The antimicrobial peptide M33 may be the long-sought substitute to treat difficult lung infections, like multi-drug resistant pneumonia.
In 2013, the European Respiratory Society predicted 3 millions cases of pneumonia in Europe every year. The standard treatment for pneumonia is an intravenous administration of a combination of drugs. This leads to the development of antibiotic resistance in the population. Gradually, doctors are running out of solutions to cure patients. An Italian company suggests a new option: the M33 peptide.

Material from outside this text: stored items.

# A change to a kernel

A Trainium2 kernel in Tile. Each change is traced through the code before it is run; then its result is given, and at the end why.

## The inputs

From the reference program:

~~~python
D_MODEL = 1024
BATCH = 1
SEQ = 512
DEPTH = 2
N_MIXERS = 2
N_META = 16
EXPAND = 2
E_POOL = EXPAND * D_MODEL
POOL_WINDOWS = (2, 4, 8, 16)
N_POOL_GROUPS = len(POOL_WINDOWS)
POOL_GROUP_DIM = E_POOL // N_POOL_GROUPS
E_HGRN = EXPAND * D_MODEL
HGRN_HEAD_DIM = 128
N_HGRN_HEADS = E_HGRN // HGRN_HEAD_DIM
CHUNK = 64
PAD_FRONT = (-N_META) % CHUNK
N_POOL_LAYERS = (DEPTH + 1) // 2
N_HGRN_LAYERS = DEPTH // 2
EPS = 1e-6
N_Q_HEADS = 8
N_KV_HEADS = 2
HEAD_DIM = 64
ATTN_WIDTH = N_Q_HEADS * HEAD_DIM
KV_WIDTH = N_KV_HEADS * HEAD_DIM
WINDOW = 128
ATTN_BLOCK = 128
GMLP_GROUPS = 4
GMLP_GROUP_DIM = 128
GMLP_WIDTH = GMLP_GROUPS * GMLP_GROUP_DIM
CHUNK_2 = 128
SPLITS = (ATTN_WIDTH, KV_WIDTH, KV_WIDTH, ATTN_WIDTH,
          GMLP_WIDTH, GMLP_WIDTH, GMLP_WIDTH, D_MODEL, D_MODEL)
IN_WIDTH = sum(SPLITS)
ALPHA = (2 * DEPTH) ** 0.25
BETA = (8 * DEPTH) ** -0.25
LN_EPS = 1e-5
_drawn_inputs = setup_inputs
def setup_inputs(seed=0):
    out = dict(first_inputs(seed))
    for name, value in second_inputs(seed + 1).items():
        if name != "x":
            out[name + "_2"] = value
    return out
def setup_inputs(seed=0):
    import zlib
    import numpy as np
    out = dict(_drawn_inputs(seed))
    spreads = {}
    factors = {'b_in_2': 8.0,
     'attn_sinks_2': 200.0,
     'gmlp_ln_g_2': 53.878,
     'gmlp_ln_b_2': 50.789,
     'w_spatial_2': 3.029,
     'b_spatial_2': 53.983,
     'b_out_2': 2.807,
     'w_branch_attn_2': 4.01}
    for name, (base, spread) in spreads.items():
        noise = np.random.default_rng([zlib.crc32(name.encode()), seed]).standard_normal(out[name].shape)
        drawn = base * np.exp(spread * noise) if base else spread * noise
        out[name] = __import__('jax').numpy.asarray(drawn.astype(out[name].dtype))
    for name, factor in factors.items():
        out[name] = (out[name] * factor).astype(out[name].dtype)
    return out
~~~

Few years ago, the Italian company SetLance SRL decided to investigate the M33 peptide. The antimicrobial peptide is an optimized version of an artificial peptide sequence selected for its efficacy and stability. So far, it showed encouraging in-vitro results against multidrug-resistant Gram-negative bacteria, including Klebsiella Pneumoniae. With the support of EU funding to the PneumoNP project, SetLance SRL had the opportunity to develop a new formulation of M33 that enhances its antimicrobial activity.

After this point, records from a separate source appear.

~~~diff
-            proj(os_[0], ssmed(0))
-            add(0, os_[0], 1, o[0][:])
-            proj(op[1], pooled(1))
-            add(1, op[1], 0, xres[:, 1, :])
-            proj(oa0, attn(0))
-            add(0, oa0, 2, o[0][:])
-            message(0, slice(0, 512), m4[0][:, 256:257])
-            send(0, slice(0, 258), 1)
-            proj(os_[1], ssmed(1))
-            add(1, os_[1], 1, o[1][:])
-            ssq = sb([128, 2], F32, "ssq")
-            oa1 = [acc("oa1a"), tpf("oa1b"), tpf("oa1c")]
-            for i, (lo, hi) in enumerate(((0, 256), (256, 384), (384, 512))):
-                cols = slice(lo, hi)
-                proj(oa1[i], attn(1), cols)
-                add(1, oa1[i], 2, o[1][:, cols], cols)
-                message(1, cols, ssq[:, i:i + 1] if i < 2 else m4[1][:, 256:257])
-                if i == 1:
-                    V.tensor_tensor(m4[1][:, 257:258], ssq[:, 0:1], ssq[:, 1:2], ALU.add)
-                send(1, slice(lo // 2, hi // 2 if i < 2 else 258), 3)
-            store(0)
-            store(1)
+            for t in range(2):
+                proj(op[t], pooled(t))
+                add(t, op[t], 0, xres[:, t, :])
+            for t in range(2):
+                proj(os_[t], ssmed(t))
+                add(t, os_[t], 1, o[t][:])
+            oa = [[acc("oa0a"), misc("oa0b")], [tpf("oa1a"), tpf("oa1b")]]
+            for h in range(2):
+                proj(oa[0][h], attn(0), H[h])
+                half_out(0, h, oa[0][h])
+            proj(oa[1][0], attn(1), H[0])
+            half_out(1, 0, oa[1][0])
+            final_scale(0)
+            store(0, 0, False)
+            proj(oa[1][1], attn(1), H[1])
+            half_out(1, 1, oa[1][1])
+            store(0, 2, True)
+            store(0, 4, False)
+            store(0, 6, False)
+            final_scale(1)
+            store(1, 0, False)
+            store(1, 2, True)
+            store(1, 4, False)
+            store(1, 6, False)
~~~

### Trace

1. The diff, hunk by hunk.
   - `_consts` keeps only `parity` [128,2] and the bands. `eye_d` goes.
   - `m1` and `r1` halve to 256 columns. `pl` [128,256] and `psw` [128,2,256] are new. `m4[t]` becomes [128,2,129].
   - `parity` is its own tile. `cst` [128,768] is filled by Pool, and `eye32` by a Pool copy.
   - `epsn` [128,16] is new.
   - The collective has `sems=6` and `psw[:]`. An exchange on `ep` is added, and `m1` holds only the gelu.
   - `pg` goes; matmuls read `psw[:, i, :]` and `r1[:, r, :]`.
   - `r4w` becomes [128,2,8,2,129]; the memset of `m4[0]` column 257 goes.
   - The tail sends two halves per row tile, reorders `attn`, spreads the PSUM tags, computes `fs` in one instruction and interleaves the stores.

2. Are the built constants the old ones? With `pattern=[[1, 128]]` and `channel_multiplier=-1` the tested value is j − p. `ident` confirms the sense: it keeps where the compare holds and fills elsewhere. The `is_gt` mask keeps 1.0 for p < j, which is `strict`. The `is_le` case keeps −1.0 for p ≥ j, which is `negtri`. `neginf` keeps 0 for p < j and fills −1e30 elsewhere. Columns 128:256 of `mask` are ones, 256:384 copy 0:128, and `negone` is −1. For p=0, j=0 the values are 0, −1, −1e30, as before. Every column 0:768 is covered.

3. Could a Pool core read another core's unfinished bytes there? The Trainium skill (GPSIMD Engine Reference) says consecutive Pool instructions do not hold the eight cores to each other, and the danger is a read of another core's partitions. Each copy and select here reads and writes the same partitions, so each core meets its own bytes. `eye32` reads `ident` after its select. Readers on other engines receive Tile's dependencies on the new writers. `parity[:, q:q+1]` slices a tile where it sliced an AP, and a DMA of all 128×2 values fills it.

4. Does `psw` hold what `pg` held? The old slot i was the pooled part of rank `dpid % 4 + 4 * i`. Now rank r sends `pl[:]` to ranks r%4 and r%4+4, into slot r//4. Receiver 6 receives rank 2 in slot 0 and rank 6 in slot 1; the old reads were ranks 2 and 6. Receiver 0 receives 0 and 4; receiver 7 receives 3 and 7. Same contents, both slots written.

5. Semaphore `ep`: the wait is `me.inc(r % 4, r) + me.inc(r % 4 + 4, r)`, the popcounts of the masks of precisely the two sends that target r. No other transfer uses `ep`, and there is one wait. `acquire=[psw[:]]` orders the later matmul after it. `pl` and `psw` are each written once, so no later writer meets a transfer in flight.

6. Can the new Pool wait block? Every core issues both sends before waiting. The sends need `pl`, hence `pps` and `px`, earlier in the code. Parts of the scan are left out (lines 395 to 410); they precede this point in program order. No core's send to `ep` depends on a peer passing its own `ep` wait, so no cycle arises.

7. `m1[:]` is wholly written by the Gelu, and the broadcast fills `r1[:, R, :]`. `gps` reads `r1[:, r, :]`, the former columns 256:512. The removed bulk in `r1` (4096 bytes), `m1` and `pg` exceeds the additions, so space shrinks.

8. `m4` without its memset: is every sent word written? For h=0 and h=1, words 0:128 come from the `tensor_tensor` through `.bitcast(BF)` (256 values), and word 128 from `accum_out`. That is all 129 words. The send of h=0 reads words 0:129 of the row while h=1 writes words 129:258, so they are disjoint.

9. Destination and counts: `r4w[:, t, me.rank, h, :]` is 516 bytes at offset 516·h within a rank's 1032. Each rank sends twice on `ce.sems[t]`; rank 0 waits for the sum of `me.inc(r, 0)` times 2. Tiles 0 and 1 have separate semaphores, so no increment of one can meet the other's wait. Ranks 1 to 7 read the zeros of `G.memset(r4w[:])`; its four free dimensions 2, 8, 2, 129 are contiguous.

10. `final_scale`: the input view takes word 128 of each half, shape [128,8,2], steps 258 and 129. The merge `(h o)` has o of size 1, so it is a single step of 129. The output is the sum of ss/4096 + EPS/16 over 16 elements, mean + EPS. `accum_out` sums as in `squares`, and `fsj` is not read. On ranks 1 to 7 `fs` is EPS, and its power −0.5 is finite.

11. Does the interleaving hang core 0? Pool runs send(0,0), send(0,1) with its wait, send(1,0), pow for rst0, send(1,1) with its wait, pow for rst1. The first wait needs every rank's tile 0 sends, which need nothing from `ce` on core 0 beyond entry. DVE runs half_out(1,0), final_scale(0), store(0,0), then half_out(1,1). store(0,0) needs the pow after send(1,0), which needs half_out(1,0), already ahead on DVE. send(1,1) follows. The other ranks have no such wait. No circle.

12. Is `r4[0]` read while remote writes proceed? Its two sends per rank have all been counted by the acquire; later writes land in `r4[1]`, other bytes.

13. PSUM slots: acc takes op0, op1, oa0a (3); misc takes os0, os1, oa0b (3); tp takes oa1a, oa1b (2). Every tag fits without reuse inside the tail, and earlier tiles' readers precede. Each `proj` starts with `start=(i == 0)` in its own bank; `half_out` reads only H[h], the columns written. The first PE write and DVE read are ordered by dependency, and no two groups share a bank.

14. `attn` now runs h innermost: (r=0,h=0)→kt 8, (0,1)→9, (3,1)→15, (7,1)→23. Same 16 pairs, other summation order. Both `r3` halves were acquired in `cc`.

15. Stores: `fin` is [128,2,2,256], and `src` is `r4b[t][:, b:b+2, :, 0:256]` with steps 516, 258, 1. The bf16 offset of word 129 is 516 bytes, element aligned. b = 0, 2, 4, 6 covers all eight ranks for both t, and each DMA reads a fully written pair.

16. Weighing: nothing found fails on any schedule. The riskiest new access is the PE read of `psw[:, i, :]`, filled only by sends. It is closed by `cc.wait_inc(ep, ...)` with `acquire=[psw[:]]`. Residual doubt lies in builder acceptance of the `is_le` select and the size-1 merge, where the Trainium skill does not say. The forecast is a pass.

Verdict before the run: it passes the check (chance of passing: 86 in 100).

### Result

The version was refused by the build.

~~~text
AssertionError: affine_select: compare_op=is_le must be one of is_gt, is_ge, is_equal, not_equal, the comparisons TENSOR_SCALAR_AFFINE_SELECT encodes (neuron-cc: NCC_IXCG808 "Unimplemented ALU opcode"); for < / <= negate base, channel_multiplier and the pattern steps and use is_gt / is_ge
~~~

Fig. Action of a M33 peptide on the membrane of a gram-negative bacteria
The new formulation of M33 fights Gram-negative bacteria in three steps. First of all, the M33 binds with the lipopolysaccharides (LPS) on the outer membrane of bacteria. Then, the molecule forms a helix and finally disrupts the membrane provoking cytoplasm leaking. The peptide enabled up to 80% of mice to survive Pseudomonas Aeruginosa-based lung infections. Beyond these encouraging results, toxicity to the new M33 formulation seems to be much lower than antimicrobial peptides currently used in clinical practice like colistin.
Lately, SetLance scaled-up the synthesis route and is now able to produce several hundred milligrams per batch. The molecule is robust enough for industrial production. We may expect this drug to go on clinical development and validation at the beginning of 2018.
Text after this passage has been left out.